(Goal of the exercise): For the listing that follows, give again exactly the lines from the one with "- DVE: the mask" to the one with "- ATTENTION_TURN is a new string.", including both.

_ _ _ _ _ _ _

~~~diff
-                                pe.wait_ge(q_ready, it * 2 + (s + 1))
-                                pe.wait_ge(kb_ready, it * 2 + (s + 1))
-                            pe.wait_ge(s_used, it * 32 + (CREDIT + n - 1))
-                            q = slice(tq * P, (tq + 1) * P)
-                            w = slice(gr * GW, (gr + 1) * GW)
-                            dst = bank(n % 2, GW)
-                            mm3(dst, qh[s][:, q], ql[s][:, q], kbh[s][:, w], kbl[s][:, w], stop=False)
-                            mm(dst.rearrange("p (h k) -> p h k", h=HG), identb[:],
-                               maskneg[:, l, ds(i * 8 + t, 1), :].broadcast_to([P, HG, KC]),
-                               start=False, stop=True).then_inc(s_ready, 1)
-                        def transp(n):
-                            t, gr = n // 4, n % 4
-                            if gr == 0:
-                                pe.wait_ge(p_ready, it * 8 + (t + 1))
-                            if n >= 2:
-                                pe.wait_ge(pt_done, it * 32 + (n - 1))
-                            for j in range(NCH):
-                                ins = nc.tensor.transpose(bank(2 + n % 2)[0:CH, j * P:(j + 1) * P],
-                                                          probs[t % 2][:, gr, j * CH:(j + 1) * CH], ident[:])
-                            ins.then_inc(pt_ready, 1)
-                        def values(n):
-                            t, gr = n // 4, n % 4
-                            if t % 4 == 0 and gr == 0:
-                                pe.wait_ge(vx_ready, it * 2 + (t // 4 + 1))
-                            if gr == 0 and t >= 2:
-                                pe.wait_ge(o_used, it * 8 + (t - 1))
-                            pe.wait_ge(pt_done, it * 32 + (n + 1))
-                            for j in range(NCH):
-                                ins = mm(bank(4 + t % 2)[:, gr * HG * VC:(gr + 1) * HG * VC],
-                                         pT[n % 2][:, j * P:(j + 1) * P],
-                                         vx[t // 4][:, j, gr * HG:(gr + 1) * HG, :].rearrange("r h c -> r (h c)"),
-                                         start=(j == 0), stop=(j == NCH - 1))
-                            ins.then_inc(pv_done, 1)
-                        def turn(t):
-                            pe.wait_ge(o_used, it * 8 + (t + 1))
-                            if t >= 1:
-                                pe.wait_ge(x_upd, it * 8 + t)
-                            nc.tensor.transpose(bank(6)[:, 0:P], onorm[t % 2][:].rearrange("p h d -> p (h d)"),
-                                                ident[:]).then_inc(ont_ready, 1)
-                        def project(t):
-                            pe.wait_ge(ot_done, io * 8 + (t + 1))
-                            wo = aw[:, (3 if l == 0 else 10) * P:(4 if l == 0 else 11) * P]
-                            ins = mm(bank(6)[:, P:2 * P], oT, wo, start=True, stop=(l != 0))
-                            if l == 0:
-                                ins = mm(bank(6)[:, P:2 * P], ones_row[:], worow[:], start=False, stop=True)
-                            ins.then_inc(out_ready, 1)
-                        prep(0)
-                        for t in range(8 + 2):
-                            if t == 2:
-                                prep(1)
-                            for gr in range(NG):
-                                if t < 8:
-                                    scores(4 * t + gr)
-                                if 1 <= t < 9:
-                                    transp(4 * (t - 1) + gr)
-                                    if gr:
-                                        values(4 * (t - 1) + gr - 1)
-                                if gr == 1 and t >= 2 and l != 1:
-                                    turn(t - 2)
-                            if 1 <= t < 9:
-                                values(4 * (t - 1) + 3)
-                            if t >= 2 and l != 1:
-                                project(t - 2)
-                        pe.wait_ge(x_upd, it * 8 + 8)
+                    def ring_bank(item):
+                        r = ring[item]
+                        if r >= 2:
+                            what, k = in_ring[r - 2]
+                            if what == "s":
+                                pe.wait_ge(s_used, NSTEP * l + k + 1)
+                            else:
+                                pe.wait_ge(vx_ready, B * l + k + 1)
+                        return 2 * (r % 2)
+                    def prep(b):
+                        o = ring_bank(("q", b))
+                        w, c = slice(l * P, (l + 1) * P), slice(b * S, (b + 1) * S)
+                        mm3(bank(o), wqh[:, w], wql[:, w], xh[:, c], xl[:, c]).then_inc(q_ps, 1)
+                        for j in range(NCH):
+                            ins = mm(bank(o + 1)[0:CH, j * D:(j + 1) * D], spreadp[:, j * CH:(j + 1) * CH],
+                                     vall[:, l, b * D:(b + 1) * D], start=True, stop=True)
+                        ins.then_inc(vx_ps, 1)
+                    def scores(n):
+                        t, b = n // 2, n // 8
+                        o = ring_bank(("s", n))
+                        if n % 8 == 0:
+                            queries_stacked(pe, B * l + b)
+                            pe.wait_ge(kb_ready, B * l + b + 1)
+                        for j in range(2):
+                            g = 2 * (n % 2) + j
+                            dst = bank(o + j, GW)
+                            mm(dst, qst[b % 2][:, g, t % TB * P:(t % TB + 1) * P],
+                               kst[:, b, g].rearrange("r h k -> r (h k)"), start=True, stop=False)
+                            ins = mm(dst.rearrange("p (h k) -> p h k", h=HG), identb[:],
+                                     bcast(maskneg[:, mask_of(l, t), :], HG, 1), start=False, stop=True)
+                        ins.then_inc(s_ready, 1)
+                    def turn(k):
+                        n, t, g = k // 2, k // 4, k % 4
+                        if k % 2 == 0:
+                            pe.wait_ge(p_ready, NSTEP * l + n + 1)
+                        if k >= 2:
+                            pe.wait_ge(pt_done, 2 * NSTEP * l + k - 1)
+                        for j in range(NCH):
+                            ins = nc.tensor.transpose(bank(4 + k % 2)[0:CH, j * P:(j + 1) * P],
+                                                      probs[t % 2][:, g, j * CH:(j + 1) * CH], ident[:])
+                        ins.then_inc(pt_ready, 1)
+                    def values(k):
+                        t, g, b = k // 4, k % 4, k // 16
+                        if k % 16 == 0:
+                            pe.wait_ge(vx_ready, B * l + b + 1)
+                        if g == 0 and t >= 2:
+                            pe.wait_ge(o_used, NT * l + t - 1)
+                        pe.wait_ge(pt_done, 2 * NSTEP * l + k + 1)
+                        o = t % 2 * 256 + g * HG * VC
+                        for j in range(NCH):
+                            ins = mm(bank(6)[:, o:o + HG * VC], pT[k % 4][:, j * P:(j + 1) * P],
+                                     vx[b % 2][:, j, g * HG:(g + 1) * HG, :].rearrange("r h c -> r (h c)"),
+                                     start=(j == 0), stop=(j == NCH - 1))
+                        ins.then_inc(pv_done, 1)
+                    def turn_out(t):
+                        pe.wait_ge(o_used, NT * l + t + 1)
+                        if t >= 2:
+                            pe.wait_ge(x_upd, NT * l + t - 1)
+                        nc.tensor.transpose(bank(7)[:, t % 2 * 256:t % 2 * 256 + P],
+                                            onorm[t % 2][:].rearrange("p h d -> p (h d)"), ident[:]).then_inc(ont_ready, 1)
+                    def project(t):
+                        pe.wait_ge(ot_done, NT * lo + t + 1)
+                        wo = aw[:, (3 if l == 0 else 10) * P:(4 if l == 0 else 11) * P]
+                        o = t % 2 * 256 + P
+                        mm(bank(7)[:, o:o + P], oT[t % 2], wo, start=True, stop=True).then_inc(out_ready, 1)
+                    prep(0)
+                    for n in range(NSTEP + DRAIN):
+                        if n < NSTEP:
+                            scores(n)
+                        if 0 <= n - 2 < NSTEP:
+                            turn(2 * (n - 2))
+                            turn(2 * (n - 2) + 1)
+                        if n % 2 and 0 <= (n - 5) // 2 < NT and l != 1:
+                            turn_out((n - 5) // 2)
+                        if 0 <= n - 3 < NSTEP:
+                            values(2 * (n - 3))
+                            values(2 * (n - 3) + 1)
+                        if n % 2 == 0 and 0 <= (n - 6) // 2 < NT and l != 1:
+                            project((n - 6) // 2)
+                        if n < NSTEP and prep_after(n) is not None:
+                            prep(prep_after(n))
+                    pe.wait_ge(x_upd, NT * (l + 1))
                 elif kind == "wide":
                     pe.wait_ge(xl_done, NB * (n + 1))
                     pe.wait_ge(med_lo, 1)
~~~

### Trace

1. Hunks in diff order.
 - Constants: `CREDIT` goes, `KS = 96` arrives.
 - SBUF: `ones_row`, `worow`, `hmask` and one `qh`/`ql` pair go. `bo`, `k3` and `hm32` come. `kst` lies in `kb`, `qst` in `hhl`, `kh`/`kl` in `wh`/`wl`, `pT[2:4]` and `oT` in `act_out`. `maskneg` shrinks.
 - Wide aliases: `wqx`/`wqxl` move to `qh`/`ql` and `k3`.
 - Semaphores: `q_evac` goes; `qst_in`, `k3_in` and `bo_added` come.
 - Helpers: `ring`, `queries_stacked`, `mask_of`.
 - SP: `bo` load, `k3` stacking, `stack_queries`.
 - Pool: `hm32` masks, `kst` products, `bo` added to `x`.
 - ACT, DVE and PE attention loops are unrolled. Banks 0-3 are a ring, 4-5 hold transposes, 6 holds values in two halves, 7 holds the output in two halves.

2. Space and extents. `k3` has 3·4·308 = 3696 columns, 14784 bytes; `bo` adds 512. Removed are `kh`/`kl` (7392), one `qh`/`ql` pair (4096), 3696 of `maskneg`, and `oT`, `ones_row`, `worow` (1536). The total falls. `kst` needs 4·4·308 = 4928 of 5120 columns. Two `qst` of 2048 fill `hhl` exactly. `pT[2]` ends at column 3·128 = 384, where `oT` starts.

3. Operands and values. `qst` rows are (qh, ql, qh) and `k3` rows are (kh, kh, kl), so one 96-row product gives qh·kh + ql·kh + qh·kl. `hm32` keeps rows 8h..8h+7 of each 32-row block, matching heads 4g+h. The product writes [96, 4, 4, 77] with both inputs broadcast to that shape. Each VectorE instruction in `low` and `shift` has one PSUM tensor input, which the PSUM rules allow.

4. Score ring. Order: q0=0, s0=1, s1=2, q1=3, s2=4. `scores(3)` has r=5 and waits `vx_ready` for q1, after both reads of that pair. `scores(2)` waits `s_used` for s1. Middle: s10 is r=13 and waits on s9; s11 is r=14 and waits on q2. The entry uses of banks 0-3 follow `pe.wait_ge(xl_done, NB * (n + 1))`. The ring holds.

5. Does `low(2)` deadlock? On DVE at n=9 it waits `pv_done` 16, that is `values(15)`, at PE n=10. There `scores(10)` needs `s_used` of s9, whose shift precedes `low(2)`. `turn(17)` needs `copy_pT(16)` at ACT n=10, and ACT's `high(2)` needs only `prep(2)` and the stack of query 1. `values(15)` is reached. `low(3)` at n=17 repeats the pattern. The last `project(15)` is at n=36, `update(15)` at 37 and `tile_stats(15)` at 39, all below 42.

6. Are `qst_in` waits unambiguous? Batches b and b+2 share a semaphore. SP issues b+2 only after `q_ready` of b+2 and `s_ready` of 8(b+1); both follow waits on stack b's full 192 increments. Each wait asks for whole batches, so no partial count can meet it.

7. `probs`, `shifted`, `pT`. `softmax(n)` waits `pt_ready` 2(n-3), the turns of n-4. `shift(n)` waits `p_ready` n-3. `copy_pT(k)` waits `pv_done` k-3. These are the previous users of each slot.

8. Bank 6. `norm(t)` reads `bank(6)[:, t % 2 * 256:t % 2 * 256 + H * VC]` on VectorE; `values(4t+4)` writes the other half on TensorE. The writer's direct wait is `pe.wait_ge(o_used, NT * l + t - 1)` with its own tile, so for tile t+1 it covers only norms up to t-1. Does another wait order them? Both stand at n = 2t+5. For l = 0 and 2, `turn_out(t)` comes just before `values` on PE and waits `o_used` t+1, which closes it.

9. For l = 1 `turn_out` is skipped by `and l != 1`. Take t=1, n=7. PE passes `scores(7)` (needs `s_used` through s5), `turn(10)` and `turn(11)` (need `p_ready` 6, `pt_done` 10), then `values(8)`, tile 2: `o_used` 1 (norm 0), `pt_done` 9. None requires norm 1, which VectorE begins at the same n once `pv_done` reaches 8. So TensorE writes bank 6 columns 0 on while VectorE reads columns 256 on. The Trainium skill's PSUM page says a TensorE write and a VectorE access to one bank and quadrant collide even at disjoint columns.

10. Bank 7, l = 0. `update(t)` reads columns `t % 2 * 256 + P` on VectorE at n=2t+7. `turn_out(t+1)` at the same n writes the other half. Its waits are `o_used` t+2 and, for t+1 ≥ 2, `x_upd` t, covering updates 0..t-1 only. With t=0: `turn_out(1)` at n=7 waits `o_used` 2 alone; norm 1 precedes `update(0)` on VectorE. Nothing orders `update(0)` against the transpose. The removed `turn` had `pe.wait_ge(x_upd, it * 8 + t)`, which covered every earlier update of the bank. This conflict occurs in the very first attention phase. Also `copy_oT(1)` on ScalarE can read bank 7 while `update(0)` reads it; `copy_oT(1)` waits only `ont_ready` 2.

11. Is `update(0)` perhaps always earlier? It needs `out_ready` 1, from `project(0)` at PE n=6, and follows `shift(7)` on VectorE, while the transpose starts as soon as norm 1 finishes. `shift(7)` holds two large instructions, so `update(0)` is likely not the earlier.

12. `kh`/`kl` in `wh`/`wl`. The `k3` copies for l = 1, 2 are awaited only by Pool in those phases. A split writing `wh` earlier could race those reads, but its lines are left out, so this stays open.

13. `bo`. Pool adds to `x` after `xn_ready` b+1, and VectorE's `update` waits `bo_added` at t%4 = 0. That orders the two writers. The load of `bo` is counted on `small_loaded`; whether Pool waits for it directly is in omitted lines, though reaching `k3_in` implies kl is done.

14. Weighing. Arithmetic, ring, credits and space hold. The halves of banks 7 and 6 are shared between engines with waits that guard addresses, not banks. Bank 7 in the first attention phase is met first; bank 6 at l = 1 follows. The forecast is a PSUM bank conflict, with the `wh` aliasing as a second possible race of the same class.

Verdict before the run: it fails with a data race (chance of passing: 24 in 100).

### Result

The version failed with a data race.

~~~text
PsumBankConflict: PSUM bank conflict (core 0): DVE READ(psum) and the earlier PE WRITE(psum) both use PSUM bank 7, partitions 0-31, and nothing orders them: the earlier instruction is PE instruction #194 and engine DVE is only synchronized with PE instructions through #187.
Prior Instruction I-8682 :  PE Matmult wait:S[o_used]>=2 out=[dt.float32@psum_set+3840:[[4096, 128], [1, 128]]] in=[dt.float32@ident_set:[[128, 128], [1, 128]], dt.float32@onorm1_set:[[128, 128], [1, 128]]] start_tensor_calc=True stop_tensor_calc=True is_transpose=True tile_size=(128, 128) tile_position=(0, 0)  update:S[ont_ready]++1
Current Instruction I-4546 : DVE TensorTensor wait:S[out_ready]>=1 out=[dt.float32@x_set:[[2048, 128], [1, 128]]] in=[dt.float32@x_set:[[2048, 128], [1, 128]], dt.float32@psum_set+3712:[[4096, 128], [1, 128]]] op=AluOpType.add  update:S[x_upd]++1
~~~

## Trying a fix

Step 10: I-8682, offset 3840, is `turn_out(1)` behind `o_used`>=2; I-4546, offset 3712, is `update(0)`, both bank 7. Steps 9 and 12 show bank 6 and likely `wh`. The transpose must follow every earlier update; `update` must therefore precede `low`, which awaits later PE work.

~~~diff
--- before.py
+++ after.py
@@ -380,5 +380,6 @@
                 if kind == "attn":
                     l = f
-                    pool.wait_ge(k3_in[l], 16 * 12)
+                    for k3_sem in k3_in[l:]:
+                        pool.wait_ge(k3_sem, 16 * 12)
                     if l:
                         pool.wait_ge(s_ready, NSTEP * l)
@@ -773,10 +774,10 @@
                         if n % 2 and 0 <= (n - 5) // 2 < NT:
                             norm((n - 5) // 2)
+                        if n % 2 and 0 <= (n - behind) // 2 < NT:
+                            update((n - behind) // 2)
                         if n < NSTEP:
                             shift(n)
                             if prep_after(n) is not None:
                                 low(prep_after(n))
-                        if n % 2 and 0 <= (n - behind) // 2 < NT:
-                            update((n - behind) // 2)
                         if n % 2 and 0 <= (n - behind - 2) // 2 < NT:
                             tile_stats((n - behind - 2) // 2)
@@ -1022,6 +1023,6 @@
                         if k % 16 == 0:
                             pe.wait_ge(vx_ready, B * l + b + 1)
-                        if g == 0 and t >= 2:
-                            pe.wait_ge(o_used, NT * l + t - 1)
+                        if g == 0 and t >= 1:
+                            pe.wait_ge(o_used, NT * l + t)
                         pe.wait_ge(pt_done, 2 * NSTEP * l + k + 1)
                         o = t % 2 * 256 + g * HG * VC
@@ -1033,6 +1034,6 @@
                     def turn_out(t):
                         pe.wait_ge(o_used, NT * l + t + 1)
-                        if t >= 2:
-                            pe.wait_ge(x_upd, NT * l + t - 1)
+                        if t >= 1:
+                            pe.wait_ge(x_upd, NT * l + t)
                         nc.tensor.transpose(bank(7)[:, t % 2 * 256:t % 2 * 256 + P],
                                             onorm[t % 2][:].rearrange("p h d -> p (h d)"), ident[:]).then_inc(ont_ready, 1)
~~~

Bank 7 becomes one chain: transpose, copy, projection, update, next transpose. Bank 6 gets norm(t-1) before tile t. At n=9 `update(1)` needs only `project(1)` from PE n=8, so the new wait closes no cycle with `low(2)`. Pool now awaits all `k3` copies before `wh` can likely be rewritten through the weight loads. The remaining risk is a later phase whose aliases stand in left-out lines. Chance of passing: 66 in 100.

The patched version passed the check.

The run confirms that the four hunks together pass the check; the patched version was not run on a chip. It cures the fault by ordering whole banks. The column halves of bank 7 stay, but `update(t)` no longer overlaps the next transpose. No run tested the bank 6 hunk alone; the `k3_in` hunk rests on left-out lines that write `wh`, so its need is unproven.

_ _ _ _ _ _ _

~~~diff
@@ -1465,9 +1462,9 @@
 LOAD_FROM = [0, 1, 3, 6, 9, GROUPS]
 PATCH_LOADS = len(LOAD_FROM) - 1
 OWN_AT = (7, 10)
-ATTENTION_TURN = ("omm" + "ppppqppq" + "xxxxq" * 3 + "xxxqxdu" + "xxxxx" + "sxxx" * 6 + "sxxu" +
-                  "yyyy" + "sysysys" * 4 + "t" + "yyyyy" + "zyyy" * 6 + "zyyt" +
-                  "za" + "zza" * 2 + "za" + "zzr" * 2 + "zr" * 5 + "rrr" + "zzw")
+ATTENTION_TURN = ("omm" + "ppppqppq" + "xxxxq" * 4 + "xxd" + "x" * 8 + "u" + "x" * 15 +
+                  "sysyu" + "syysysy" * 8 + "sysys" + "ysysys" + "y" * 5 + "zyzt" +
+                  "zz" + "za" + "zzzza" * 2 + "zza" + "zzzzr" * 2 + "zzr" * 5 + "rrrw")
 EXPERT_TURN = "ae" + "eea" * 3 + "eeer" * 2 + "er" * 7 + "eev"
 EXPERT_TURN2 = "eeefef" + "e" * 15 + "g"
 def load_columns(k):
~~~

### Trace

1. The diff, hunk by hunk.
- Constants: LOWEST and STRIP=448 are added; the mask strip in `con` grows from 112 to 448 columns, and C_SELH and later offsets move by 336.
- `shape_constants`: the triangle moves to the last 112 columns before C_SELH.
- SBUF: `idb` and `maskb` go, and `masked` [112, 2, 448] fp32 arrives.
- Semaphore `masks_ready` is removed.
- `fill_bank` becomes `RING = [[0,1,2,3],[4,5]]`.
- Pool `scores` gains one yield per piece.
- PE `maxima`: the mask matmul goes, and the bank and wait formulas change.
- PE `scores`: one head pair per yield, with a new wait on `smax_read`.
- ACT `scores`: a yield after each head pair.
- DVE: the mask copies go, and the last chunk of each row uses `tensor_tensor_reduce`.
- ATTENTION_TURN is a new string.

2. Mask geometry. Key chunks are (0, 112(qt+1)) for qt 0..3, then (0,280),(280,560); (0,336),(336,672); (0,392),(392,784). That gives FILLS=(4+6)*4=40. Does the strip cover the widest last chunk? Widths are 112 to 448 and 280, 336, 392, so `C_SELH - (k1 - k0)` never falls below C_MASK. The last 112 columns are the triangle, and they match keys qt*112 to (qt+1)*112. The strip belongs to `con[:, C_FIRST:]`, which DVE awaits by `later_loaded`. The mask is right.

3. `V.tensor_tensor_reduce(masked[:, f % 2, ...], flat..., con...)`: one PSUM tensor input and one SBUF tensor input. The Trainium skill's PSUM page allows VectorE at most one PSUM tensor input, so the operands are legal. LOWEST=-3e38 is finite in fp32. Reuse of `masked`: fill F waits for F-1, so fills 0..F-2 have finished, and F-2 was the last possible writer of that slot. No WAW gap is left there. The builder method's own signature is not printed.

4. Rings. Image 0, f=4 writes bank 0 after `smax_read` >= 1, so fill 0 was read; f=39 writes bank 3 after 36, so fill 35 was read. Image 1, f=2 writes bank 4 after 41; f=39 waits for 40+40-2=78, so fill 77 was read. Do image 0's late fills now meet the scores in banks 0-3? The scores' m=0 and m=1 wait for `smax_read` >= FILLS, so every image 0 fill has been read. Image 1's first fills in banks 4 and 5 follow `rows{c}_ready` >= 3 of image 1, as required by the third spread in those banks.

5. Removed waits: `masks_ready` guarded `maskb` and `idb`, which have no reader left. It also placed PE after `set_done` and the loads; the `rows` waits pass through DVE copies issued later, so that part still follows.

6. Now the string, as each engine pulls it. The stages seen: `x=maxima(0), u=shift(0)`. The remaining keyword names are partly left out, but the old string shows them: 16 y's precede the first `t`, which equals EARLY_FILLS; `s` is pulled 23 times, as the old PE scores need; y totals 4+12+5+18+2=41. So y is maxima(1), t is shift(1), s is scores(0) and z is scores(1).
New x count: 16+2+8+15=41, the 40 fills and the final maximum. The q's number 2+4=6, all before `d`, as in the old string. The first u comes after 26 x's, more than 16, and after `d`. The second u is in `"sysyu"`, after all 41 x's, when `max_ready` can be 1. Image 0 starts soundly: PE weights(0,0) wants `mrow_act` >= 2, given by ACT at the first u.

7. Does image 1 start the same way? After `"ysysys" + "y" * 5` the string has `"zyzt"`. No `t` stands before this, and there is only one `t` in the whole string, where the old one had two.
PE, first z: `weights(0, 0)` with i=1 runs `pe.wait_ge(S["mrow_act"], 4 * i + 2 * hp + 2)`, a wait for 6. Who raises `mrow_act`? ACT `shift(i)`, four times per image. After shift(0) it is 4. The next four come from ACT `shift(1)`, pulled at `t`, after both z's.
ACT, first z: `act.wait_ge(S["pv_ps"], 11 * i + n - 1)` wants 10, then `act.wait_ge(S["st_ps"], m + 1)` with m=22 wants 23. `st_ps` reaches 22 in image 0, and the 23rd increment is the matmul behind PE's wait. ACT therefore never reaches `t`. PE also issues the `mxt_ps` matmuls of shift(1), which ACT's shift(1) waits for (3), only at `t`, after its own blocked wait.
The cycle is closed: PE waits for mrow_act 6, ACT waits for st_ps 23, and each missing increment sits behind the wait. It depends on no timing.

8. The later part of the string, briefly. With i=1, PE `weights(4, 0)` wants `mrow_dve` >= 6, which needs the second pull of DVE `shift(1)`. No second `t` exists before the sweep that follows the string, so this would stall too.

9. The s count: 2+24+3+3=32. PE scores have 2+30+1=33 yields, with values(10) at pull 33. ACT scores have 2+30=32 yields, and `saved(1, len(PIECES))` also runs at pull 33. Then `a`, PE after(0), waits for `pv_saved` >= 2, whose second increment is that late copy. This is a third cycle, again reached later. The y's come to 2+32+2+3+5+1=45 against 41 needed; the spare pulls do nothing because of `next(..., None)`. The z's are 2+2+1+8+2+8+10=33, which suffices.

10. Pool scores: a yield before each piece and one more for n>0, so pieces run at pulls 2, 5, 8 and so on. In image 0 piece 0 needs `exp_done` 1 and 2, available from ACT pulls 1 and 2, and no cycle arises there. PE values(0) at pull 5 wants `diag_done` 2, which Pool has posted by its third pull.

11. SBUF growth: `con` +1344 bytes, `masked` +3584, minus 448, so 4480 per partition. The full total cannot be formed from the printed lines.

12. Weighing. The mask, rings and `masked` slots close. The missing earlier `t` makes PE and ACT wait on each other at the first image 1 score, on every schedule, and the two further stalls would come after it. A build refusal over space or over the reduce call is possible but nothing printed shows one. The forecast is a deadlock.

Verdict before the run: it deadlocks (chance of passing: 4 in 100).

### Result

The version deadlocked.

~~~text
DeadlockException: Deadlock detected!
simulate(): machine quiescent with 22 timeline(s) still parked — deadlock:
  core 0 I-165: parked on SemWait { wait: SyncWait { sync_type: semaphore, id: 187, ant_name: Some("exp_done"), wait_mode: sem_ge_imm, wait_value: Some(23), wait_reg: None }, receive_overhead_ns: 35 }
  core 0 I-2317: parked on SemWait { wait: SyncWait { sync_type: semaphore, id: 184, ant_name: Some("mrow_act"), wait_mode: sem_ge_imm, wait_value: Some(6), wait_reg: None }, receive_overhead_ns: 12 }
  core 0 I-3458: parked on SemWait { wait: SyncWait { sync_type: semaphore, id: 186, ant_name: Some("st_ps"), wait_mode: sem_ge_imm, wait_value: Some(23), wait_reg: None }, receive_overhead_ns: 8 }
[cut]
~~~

_ _ _ _ _ _ _

(Output of the task):
- DVE: the mask copies go, and the last chunk of each row uses `tensor_tensor_reduce`.
- ATTENTION_TURN is a new string.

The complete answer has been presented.